Students must never discuss a patient’s diagnosis, condition or treatment other than in private with the Consultant.
There will be occasions during the day for a one-to-one conferences with the Consultant. At all other times the student must be unobtrusive and aware that patients generally do not welcome ‘being gazed at’.
Subject to the candidate’s successful progression during the course the College Committee will invite a candidate to attend this examination.
This examination will include:
An extensive Viva / Voce Examination (live verbal questions and answers) based on the individual student’s coursework.
The execution of real-life trichology procedures (consultation, diagnosis, prognosis and discussion regarding treatment options
and the performance of any recommended treatment with new patients in the presence of examiners.
Examinations are usually conducted in London during May, prior to the Graduation Day ceremony, but may be conducted at other times by arrangement with the College Governors.
Examinees are hereby informed that whereas the initial examination is paid for by The Society, any re-examinations are student funded.
THE PRESIDENT’S DAY (annually in May)
This prestigious event offers an opportunity to meet with colleagues and other inspiring academics (old and new) and to attend the lectures presented.
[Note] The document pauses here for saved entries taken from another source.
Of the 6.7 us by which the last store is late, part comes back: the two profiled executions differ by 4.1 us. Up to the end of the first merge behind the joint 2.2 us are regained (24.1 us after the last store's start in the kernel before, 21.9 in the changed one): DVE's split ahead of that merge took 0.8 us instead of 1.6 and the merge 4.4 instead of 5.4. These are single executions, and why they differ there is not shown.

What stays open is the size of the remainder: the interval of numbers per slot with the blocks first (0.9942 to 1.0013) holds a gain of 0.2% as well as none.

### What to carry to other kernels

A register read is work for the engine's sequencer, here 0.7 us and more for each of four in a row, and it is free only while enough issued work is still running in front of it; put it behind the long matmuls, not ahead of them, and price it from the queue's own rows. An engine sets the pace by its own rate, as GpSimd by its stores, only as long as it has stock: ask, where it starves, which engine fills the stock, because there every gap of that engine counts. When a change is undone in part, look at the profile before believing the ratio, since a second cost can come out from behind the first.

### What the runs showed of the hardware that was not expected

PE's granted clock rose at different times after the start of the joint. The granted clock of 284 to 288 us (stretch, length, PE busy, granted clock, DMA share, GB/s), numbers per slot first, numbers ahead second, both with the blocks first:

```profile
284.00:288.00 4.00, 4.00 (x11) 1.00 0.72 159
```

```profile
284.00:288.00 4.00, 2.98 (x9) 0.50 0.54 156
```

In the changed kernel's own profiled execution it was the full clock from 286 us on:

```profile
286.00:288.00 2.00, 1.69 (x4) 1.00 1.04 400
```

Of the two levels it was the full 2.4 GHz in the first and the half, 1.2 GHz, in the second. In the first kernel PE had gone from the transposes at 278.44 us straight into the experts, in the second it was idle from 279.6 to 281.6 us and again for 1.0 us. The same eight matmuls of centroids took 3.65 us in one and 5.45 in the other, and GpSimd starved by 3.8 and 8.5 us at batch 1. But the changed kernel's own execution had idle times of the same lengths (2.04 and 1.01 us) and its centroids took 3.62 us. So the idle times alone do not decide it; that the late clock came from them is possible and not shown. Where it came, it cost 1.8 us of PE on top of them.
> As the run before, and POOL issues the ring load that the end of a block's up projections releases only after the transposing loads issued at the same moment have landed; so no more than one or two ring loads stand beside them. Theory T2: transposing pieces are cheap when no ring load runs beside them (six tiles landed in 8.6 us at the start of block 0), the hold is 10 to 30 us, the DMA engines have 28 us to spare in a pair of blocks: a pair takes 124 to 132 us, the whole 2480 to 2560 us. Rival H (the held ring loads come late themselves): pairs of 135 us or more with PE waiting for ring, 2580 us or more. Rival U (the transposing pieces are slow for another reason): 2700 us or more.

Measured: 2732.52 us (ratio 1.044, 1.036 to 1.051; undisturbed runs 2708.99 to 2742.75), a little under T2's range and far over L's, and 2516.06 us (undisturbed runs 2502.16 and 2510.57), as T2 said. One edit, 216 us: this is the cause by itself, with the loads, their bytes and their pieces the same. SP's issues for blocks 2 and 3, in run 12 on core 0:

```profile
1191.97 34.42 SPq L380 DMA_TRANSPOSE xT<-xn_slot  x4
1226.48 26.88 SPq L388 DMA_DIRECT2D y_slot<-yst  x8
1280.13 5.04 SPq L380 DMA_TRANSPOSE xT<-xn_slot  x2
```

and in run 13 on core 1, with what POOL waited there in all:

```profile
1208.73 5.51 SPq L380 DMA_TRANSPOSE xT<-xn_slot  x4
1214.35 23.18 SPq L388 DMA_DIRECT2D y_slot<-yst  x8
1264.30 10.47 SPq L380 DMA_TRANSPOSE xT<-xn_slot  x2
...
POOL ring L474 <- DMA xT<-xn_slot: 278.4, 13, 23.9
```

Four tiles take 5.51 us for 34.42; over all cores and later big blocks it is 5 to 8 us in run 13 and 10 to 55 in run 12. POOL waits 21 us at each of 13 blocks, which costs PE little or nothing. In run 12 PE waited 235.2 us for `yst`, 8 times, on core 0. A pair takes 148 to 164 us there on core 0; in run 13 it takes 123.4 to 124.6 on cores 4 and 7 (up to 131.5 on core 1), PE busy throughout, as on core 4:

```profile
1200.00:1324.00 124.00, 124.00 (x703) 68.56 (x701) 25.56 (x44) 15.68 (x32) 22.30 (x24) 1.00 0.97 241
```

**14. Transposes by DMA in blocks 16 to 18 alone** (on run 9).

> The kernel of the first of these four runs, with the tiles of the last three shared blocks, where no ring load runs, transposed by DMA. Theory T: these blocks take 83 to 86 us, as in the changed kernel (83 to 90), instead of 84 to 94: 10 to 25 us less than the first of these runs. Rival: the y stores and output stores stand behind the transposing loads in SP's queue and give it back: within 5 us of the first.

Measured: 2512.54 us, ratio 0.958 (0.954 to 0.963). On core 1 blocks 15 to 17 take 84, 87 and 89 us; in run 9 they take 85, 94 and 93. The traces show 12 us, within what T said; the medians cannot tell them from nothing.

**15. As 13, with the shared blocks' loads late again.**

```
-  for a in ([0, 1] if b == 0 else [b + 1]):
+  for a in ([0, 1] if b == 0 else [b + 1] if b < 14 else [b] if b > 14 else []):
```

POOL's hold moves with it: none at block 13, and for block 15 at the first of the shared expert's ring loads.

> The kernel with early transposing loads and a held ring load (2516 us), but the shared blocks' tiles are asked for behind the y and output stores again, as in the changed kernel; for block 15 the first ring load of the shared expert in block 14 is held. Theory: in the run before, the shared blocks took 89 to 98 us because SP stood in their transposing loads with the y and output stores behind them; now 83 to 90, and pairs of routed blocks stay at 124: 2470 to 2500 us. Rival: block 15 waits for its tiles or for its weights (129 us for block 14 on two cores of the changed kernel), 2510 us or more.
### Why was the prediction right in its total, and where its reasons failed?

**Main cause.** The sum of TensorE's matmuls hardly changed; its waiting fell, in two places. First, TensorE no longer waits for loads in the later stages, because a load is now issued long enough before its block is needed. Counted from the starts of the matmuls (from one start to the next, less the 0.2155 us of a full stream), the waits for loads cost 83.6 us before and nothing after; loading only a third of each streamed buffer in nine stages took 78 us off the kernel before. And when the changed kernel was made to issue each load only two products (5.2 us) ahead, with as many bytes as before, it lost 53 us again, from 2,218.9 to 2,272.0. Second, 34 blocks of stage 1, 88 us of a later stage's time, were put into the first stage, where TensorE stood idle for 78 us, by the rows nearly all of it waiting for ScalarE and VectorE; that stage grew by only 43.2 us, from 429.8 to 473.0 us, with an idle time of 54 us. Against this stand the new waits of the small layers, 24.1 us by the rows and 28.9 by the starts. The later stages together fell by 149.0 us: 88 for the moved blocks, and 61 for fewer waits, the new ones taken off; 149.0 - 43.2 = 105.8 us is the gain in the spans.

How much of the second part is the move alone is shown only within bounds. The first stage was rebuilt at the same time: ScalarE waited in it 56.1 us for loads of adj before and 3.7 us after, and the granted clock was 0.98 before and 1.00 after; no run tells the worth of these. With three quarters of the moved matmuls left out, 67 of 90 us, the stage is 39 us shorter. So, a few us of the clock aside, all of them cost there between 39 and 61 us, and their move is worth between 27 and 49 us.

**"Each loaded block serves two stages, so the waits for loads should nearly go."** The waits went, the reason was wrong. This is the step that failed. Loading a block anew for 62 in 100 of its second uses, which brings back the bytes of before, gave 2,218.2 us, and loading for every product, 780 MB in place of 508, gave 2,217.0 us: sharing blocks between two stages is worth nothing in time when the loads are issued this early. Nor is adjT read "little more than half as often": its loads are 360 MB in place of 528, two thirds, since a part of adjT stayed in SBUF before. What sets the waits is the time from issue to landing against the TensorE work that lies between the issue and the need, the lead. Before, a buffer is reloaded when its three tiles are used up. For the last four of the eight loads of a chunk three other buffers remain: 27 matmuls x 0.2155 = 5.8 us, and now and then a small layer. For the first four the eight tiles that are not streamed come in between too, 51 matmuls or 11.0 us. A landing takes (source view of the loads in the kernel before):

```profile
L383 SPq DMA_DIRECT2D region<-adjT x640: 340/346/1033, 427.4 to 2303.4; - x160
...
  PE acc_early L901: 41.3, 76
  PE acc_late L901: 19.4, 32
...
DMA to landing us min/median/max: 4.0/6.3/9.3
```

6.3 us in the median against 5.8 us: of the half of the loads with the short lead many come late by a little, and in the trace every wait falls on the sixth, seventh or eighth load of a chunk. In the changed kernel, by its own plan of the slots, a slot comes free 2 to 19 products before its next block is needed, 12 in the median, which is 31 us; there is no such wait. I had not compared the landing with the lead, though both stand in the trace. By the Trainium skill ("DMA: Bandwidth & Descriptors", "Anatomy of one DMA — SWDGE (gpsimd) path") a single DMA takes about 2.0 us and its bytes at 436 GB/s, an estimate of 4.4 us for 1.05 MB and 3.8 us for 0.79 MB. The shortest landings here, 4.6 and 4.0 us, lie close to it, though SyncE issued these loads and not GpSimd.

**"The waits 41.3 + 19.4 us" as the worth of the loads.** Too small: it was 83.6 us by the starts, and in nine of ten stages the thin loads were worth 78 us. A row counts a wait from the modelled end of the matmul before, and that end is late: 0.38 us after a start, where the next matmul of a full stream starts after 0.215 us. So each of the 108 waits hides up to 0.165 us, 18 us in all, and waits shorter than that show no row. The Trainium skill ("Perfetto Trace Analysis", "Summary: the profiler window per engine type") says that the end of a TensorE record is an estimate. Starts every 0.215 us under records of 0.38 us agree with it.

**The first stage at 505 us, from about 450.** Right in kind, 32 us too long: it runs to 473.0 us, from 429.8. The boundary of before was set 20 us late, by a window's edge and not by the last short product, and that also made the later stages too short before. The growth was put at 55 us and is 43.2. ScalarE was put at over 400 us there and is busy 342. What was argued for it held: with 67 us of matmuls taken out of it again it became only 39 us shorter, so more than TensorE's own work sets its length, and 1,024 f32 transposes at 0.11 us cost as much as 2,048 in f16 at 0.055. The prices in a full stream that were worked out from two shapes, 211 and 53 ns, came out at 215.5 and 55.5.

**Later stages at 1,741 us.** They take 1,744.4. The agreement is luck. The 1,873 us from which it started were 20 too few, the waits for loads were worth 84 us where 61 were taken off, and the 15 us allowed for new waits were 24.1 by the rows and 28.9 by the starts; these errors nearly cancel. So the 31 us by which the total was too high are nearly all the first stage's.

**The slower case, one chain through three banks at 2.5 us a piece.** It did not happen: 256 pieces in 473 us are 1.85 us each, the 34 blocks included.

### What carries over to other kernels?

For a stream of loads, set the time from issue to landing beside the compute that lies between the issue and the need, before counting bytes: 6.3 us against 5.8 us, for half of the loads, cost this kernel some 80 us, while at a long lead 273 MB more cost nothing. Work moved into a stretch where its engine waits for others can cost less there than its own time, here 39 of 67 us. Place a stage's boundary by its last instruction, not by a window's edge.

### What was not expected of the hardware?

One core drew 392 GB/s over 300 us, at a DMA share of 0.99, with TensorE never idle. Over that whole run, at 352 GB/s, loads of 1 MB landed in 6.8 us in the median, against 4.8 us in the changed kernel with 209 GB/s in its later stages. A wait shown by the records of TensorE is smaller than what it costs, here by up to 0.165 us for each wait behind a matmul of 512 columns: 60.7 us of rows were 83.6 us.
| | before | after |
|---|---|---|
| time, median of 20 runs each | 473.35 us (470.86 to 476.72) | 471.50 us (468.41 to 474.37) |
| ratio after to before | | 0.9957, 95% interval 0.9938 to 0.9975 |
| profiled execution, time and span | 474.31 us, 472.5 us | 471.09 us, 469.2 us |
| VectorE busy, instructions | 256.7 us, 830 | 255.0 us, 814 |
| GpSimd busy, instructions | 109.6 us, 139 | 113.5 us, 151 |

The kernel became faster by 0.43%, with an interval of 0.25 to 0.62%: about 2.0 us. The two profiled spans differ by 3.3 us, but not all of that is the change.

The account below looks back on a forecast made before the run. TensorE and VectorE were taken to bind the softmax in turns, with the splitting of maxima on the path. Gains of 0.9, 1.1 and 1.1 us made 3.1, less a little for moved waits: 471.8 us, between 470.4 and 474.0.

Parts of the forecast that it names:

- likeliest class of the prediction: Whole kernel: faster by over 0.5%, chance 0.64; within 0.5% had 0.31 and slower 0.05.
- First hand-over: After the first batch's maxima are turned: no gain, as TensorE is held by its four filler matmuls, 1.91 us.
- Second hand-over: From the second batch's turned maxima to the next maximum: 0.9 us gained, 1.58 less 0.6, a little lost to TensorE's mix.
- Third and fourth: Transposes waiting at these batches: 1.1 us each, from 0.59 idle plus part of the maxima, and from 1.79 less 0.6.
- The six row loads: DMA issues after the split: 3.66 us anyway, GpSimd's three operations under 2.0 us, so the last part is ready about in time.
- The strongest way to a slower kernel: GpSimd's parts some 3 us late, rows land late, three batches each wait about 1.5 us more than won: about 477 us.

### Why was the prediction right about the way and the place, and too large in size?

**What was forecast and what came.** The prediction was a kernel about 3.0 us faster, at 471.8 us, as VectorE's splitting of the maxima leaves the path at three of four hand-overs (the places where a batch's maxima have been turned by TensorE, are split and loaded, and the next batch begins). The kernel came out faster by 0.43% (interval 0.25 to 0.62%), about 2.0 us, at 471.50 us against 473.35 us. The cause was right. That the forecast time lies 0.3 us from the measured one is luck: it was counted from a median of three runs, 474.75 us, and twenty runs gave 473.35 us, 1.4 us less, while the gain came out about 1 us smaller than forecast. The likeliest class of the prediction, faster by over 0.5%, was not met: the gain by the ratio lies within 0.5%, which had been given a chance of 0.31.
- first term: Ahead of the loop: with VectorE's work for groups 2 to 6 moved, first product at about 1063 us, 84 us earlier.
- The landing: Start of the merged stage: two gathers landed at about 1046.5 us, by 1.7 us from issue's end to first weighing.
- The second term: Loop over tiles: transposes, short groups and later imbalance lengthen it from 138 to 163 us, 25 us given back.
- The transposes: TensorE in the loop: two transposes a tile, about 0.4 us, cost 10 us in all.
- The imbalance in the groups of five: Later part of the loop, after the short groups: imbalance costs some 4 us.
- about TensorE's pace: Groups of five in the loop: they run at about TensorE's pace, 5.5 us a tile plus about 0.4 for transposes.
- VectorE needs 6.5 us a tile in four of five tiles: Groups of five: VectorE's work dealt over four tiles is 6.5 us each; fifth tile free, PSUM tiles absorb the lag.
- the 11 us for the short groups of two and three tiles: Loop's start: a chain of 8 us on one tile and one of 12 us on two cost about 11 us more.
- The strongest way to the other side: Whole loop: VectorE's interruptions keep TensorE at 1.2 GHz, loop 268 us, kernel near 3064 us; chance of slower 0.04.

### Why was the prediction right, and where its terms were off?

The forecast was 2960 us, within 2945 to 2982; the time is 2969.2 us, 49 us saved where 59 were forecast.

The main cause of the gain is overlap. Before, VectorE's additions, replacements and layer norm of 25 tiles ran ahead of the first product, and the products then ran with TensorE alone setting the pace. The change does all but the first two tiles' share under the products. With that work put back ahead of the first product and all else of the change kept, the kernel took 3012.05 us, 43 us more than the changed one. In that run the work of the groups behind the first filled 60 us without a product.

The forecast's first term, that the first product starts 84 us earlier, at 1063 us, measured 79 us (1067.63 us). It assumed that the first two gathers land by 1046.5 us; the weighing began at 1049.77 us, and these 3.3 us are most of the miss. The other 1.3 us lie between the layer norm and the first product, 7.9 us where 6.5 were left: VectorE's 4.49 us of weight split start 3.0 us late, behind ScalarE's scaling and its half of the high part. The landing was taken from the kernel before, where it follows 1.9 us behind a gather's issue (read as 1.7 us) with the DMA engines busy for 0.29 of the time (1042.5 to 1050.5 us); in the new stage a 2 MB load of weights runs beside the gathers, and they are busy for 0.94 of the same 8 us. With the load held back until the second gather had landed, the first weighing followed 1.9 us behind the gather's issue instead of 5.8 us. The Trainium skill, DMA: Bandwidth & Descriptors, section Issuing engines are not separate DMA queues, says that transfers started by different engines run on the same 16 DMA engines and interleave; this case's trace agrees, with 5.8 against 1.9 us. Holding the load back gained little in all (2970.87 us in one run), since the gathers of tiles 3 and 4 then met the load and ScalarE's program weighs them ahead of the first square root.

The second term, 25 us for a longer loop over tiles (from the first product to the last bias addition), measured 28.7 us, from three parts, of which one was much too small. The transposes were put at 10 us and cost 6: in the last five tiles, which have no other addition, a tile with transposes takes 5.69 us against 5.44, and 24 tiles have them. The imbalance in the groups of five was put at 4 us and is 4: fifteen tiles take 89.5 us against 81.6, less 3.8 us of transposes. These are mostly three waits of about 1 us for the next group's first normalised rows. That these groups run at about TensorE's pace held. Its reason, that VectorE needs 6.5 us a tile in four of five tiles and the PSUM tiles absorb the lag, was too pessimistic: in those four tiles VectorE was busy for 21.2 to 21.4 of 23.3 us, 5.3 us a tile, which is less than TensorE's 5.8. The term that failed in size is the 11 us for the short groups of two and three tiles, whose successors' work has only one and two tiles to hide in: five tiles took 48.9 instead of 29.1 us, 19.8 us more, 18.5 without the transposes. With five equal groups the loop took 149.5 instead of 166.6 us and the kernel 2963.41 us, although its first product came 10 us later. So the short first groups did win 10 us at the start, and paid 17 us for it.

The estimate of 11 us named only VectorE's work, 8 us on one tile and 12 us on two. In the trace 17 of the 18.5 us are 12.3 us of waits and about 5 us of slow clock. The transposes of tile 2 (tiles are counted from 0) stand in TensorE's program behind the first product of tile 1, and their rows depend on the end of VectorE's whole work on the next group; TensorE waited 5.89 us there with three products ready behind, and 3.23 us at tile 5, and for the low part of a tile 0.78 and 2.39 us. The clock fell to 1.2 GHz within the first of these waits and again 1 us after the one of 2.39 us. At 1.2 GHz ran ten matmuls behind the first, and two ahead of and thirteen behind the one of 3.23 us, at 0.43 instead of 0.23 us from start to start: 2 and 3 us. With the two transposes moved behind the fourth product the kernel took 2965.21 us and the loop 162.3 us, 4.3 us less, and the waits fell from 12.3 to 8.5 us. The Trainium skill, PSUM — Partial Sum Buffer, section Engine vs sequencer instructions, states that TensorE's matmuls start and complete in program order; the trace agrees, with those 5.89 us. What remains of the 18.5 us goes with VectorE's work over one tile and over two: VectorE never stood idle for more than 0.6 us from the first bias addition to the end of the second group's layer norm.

The lunch is good too.
All UK students are required to attend these events.
REQUIREMENT FOR GRADUATION
Graduands will have gained credits for all assignments and satisfied the Examiners at the end of course viva / voce held in London during late April / early May prior to the Graduation Ceremony.
The President’s Day & Graduation Ceremony is held annually at Hunton Park (Hertfordshire) – a delightful Queen Anne Mansion set in parkland.
Graduands wearing academic robes with the TTS Hood (Red, White and Black) receive their well-earned Diplomas from the President in the presence of Family and Friends.
Robert D Olding BOOK AWARD (at the Graduation Ceremony)
A volume may be presented where one student has demonstrated an outstanding performance throughout the course.
Such awards are occasional. Where there is more than one contender citations are given instead.
JOHN A HARWOOD CITATION (at the Graduation Ceremony)
This Citation is awarded annually in memory of the illustrious Founder and Past President
to the student who has made outstanding progress during the first year of his/her course.
MENTORS will be appropriately qualified and experienced persons
STUDY ASSISTANCE (via e-mail): Anytime with the assigned Mentor – or with TTS Office
This overview represents the updated syllabus (as at 17-07-2017)
As the science of pure trichology advances the College reserves the right to implement changes to the curriculum as appropriate
which may inevitably extend the period of study.
Students are therefore required to make regular reference to this page throughout their period of study.
WE TRUST THIS OVERVIEW HAS BEEN INFORMATIVE.